Pemerintahan Raja di Indonesia ada yang bersifat mutlak dan turun-temurun seperti di
India dan ada juga yang menerapkan prinsip musyawarah. Prinsip musyawarah
diterapkan terutama apabila raja tidak mempunyai putra mahkota yaitu seperti yang
terjadi di kerajaan Majapahit, pada waktu pengangkatan Wikramawardana.Wujud
akulturasi di samping terlihat dalam sistem pemerintahan juga terlihat dalam sistem
kemasyarakatan, yaitu pembagian lapisan masyarakat berdasarkan sistem kasta.

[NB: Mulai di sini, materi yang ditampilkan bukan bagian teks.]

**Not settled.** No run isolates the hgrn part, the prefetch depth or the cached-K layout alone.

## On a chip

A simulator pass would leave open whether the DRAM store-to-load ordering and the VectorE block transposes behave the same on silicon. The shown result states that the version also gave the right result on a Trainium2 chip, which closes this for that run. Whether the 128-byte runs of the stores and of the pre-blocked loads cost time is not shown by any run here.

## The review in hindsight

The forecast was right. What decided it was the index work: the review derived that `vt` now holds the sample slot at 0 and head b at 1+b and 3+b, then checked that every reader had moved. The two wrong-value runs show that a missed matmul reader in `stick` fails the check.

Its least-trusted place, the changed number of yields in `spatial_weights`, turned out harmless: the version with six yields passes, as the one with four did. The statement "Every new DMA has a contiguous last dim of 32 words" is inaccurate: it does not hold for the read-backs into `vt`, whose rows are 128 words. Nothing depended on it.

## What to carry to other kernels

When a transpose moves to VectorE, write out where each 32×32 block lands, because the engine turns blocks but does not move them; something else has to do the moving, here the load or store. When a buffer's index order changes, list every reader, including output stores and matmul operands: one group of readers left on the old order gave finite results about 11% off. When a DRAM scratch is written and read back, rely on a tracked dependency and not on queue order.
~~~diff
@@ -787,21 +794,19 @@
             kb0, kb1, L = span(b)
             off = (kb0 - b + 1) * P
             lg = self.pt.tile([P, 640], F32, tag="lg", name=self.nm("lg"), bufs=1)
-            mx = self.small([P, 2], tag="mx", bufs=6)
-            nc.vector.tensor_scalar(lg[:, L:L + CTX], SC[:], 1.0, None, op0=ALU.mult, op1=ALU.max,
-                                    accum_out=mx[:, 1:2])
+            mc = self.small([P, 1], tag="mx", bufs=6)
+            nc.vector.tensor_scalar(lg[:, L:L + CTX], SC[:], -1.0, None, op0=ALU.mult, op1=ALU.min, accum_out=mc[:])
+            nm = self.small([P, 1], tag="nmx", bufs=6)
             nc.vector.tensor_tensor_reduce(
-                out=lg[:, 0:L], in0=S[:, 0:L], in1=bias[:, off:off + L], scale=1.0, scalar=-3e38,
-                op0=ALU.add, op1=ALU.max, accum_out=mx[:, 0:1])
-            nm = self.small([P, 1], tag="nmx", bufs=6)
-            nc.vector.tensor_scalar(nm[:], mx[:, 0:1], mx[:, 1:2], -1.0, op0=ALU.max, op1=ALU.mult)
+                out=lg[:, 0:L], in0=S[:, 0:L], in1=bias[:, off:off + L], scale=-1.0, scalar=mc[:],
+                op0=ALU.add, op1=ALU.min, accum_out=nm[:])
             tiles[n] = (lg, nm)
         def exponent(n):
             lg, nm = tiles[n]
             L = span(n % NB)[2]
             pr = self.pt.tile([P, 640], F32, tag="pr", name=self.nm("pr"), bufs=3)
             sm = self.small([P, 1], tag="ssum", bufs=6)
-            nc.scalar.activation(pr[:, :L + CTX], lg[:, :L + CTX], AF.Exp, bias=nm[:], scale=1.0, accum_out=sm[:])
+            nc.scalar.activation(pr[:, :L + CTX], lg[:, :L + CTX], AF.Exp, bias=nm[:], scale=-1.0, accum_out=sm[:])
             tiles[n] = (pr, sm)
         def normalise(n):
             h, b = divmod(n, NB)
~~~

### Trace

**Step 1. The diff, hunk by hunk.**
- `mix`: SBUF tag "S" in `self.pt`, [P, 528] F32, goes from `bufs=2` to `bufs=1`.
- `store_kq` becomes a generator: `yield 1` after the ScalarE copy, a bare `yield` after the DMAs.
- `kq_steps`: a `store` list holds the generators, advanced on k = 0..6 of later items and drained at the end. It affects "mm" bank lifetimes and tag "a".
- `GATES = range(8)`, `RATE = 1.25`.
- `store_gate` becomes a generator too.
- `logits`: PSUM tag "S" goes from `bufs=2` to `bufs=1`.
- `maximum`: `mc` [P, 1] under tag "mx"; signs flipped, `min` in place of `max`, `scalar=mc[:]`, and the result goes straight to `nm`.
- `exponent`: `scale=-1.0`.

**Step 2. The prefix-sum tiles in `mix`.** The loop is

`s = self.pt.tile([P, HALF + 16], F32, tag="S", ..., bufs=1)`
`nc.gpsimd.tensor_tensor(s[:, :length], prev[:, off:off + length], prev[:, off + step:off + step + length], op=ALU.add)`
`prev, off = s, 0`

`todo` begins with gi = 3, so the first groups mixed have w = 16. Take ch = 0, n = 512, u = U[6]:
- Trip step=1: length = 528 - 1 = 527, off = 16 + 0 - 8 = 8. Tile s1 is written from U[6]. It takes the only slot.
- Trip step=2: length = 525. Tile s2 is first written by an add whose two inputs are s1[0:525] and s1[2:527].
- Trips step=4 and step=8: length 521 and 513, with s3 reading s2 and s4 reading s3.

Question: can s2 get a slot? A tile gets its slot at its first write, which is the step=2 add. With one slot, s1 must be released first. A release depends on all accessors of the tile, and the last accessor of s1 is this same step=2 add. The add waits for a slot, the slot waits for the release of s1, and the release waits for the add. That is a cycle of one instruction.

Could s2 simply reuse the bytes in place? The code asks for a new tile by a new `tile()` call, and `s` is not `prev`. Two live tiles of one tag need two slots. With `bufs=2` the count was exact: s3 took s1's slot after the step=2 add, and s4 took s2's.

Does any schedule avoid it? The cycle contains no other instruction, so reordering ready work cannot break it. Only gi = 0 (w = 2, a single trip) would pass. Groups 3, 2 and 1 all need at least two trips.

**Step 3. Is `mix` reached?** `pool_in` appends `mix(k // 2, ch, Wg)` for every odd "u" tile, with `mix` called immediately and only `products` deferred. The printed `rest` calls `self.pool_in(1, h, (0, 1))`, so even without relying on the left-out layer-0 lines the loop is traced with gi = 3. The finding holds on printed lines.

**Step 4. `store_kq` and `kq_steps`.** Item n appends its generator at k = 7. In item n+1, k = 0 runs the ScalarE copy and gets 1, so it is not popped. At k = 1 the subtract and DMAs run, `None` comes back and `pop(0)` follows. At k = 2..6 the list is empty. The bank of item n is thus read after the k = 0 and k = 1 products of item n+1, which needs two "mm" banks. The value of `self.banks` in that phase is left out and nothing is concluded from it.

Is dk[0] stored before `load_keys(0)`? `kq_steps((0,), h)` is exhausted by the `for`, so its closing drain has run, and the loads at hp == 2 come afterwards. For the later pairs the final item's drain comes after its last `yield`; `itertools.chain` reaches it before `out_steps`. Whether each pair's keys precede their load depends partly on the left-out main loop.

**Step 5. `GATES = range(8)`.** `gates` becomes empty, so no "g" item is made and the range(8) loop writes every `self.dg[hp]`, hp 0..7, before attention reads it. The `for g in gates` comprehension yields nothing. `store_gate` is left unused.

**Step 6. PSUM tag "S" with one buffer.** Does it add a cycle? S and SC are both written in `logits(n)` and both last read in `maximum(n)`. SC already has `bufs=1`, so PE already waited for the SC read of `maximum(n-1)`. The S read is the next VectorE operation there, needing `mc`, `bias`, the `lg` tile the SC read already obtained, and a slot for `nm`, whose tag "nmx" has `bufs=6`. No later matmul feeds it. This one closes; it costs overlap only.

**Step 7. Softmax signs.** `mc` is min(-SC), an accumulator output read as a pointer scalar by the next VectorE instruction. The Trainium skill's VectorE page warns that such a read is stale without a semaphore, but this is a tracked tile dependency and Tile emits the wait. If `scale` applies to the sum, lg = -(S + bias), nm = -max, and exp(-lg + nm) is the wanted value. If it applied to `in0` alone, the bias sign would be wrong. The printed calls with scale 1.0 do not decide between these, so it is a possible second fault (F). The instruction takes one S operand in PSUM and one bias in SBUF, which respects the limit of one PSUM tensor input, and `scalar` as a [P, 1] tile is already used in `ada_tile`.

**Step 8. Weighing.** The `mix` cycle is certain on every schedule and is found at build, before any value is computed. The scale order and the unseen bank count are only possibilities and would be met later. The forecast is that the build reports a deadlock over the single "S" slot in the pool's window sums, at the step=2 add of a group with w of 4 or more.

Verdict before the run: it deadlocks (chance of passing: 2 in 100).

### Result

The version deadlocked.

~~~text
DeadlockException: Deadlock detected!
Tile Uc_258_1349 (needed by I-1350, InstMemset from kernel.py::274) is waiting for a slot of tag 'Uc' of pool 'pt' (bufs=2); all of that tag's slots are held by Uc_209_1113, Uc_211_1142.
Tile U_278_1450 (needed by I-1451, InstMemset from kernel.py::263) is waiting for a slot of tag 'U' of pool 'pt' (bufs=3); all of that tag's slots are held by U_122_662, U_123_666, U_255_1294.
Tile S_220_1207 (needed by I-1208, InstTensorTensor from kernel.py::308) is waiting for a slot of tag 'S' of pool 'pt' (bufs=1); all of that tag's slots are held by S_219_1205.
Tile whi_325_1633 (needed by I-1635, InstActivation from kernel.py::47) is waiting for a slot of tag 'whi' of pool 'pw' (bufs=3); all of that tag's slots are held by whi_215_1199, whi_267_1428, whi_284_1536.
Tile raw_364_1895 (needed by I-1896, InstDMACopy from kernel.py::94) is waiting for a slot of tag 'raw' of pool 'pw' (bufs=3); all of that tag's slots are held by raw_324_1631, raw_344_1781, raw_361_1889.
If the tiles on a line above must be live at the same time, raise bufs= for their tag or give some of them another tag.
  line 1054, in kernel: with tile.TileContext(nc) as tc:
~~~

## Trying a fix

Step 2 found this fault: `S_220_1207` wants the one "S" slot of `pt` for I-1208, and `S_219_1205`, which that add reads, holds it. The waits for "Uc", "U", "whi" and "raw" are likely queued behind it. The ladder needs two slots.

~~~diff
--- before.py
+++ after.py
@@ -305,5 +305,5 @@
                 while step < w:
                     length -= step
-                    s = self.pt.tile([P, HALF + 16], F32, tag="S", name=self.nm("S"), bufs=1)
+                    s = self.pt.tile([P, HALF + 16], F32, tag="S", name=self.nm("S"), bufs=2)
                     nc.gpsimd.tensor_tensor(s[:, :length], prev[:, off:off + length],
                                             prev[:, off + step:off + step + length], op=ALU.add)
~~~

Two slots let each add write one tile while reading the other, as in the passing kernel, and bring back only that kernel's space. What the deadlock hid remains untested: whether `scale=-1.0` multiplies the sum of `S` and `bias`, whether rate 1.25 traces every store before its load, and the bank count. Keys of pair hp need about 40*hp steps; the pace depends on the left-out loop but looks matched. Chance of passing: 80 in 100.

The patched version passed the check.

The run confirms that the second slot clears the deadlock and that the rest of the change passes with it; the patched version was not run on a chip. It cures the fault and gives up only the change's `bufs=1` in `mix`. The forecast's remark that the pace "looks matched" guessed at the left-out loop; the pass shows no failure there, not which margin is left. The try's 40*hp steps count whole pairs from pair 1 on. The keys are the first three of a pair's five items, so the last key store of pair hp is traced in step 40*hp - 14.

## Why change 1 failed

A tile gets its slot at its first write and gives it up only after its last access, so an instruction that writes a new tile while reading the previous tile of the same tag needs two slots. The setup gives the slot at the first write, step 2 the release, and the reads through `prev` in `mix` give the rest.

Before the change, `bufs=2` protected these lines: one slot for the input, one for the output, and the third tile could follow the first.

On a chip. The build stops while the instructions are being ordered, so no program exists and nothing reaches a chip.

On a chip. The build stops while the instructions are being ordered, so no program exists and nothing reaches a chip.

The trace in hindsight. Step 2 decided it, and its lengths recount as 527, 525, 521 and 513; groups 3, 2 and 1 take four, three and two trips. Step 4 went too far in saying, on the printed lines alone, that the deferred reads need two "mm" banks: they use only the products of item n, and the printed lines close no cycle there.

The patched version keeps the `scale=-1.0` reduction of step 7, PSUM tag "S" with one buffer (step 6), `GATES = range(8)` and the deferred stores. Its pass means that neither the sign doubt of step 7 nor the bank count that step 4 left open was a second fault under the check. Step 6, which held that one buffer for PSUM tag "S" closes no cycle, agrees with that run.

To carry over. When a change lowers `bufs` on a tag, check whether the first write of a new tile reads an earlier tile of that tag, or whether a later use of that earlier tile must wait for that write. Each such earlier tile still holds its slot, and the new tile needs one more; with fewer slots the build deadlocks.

Sistem kasta menurut kepercayaan Hindu terdiri dari kasta Brahmana (golongan
Pendeta), kasta Ksatria (golongan Prajurit, Bangsawan), kasta Waisya (golongan
pedagang) dan kasta Sudra (golongan rakyat jelata). Kasta-kasta tersebut juga berlaku
atau dipercayai oleh umat Hindu Indonesia tetapi tidak sama persis dengan kasta-kasta
yang ada di India karena kasta India benar-benar diterapkan dalam seluruh aspek
kehidupan, sedangkan di Indonesia tidak demikian, karena di Indonesia kasta hanya
diterapkan untuk upacara keagamaan.

4. Sistem Pengetahuan

Wujud akulturasi dalam bidang pengetahuan, salah satunya yaitu perhitungan waktu
berdasarkan kalender tahun saka, tahun dalam kepercayaan Hindu. Menurut
perhitungan satu tahun Saka sama dengan 365 hari dan perbedaan tahun saka dengan
tahun masehi adalah 78 tahun sebagai contoh misalnya tahun saka 654, maka tahun
masehinya 654 + 78 = 732 M. Di samping adanya pengetahuan tentang kalender Saka,
juga ditemukan perhitungan tahun Saka dengan menggunakan Candrasangkala.
Apakah Anda sebelumnya pernah mendengar istilah Candrasangkala? Candrasangkala
adalah susunan kalimat atau gambar yang dapat dibaca sebagai angka. Candrasangkala
banyak ditemukan dalam prasasti yang ditemukan di pulau Jawa, dan menggunakan
kalimat bahasa Jawa salah satu contohnya yaitu kalimat Sirna ilang kertaning bhumi
apabila diartikan sirna = 0, ilang = 0, kertaning = 4 dan bhumi = 1, maka kalimat
tersebut diartikan dan belakang sama dengan tahun 1400 saka atau sama dengan 1478
M yang merupakan tahun runtuhnya Majapahit .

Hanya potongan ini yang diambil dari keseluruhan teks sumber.